G.    Defenisi Operasional
        Dengan difinisi operasional maka memberikan kejelasan dan indikator terhadap peneliti sendiri mengenai data apa yang akan dicari, dan oranglain tau maksud konsep yang dipakainya dalam penelitian. Maka adapun indikatornya:
 a. Bagaimana peran Pemerintah dalam menanggulangi konflik pengelolaan tambang emas di Pulau Buru:
1)      Intensitas konflik.
2)      Bentuk-Bentuk Konflik.
b.      Bagaimana upaya pemerintah daerah dalam mengatasi konflik di lokasi tambang emas.       
1)      Bentuk kebijakan pemerintah dalam mengatasi konflik di lokasi pertambangan.

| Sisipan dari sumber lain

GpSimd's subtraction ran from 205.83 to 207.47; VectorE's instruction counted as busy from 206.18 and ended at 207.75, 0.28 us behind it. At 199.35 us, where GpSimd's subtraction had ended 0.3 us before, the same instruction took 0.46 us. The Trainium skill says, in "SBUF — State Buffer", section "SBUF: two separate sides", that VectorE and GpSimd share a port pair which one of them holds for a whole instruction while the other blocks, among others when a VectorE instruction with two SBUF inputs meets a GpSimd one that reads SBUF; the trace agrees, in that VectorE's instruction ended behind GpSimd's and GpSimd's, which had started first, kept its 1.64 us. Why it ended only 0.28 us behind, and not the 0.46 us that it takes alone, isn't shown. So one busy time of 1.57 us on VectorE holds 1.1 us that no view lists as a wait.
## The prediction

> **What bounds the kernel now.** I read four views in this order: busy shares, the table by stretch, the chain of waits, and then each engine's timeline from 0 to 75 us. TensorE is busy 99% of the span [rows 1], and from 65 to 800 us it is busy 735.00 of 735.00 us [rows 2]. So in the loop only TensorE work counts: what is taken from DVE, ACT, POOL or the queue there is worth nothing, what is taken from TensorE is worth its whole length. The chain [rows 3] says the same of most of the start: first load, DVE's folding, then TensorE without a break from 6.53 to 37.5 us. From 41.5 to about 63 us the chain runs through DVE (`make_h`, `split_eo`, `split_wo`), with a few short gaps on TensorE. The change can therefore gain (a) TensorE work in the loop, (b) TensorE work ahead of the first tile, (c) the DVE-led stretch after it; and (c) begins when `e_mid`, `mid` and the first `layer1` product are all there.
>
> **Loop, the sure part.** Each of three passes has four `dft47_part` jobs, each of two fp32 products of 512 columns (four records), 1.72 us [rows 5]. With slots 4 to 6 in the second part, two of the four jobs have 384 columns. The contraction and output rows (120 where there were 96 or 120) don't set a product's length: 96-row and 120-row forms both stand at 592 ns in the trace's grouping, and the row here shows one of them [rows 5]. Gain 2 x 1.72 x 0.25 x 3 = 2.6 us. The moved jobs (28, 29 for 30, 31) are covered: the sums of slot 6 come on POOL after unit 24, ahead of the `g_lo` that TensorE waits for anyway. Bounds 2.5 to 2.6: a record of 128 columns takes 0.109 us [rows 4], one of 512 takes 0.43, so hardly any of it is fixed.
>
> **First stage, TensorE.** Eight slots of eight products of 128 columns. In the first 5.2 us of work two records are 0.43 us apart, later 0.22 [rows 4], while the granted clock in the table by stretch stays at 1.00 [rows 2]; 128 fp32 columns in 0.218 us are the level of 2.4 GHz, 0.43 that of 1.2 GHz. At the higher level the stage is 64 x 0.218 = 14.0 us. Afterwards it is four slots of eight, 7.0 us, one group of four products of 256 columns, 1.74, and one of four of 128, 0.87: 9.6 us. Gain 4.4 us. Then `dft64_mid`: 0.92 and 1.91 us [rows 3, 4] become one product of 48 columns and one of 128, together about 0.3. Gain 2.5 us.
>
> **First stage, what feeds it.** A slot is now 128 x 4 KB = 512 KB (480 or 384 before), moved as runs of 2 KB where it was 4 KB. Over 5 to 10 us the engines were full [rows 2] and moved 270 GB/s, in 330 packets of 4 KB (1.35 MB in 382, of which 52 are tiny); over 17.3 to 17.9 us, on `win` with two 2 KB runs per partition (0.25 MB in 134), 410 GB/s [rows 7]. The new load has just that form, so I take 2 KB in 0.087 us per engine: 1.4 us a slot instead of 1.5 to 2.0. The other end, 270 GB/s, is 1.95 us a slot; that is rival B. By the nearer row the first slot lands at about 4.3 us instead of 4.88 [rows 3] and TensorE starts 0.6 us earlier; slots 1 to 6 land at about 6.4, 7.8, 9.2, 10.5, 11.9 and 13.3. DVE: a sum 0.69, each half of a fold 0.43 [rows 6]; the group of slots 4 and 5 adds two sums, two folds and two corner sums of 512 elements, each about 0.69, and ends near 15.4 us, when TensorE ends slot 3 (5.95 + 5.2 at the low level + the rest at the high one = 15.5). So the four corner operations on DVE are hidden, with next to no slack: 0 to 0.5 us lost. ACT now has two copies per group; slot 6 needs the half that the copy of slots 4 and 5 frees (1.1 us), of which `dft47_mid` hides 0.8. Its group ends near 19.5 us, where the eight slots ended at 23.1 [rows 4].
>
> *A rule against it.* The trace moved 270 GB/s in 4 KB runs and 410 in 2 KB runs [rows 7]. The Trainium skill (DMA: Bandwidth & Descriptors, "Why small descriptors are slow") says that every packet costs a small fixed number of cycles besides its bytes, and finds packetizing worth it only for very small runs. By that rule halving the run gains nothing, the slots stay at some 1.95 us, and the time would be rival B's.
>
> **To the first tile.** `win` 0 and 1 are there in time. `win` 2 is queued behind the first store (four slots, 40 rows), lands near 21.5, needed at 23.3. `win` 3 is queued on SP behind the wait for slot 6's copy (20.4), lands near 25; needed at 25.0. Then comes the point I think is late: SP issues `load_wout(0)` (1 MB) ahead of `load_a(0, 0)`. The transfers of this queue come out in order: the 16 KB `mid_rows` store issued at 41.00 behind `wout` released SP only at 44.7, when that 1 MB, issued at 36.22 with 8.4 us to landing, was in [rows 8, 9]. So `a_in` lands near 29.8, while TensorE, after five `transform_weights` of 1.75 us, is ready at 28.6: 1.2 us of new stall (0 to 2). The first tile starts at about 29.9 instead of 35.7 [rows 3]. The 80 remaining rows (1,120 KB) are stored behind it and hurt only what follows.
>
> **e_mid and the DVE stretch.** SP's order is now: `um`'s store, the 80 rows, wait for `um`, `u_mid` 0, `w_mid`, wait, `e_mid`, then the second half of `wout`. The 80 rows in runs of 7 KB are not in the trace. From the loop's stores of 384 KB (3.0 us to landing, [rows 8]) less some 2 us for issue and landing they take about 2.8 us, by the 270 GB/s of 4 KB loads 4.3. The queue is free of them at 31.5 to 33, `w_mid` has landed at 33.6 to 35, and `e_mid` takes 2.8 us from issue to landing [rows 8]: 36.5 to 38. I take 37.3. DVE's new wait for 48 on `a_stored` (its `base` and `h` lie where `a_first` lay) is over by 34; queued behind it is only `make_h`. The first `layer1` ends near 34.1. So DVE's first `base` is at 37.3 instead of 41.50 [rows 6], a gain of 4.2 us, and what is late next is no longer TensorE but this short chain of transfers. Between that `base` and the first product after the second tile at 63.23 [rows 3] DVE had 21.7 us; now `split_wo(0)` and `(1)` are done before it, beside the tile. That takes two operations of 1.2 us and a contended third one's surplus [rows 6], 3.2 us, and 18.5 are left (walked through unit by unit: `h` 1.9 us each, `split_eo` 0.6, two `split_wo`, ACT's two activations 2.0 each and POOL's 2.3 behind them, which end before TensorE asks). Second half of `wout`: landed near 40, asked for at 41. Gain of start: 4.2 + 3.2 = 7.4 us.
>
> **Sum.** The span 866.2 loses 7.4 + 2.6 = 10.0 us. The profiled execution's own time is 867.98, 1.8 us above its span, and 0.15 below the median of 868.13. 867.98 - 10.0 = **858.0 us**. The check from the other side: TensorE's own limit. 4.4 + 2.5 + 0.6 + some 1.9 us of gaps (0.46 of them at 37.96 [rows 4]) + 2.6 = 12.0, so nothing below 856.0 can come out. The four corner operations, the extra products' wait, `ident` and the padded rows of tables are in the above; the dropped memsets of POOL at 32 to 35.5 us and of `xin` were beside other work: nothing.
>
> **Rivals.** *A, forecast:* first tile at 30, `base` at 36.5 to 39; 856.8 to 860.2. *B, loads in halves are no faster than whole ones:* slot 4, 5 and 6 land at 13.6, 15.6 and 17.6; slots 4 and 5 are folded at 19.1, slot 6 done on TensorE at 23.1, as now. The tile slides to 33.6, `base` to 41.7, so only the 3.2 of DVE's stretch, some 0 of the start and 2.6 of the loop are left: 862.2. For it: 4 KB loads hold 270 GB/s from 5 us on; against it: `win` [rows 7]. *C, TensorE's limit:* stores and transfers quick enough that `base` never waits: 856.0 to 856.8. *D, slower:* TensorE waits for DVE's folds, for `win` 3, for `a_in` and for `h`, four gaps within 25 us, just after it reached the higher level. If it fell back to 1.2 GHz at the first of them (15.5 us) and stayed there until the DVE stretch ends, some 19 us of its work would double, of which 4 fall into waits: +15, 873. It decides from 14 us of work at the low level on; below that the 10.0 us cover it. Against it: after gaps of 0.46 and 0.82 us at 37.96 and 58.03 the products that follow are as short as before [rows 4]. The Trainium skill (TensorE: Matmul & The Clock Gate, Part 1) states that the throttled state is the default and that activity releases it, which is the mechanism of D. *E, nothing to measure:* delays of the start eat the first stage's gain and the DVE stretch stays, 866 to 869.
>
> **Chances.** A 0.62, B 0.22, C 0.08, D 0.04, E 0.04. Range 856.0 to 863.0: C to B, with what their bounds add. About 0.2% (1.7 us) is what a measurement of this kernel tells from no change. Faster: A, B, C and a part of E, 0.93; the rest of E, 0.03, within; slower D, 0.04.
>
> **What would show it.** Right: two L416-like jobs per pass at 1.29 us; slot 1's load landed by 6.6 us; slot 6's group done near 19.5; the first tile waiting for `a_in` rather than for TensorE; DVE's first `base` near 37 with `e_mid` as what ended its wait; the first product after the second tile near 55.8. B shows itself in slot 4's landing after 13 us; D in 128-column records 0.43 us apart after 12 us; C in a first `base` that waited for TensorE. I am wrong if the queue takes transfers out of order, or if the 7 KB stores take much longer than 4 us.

2)      Peran aparat keamanan dalam mengatasi konflik di lokasi pertambangan emas.



BAB II
TINJAUAN TEORITIS

A.    Deskripsi Teori
a.      Teori Konflik
Istilah konflik berasal dari kata kerja bahasa Latin configere yang berarti saling memukul. Dari bahasa latin diadopsi ke dalam bahasa Inggris, conflict yang kemudian diadopsi ke dalam Bahasa Indonesia, konflik. Para pakar telah mengemukakan berbagai definisi mengenai konflik. Definisi yang dikemukakan para pakar tersebut tampak berbeda, walaupun intinya sama, karena mereka mendefinisikan konflik dari perspektif yang berbeda. Ada yang mendefinisikan dari perspektif psikologi, sains prilaku, sosiologi, komunikasi, antropologi dan ilmu sosial[13].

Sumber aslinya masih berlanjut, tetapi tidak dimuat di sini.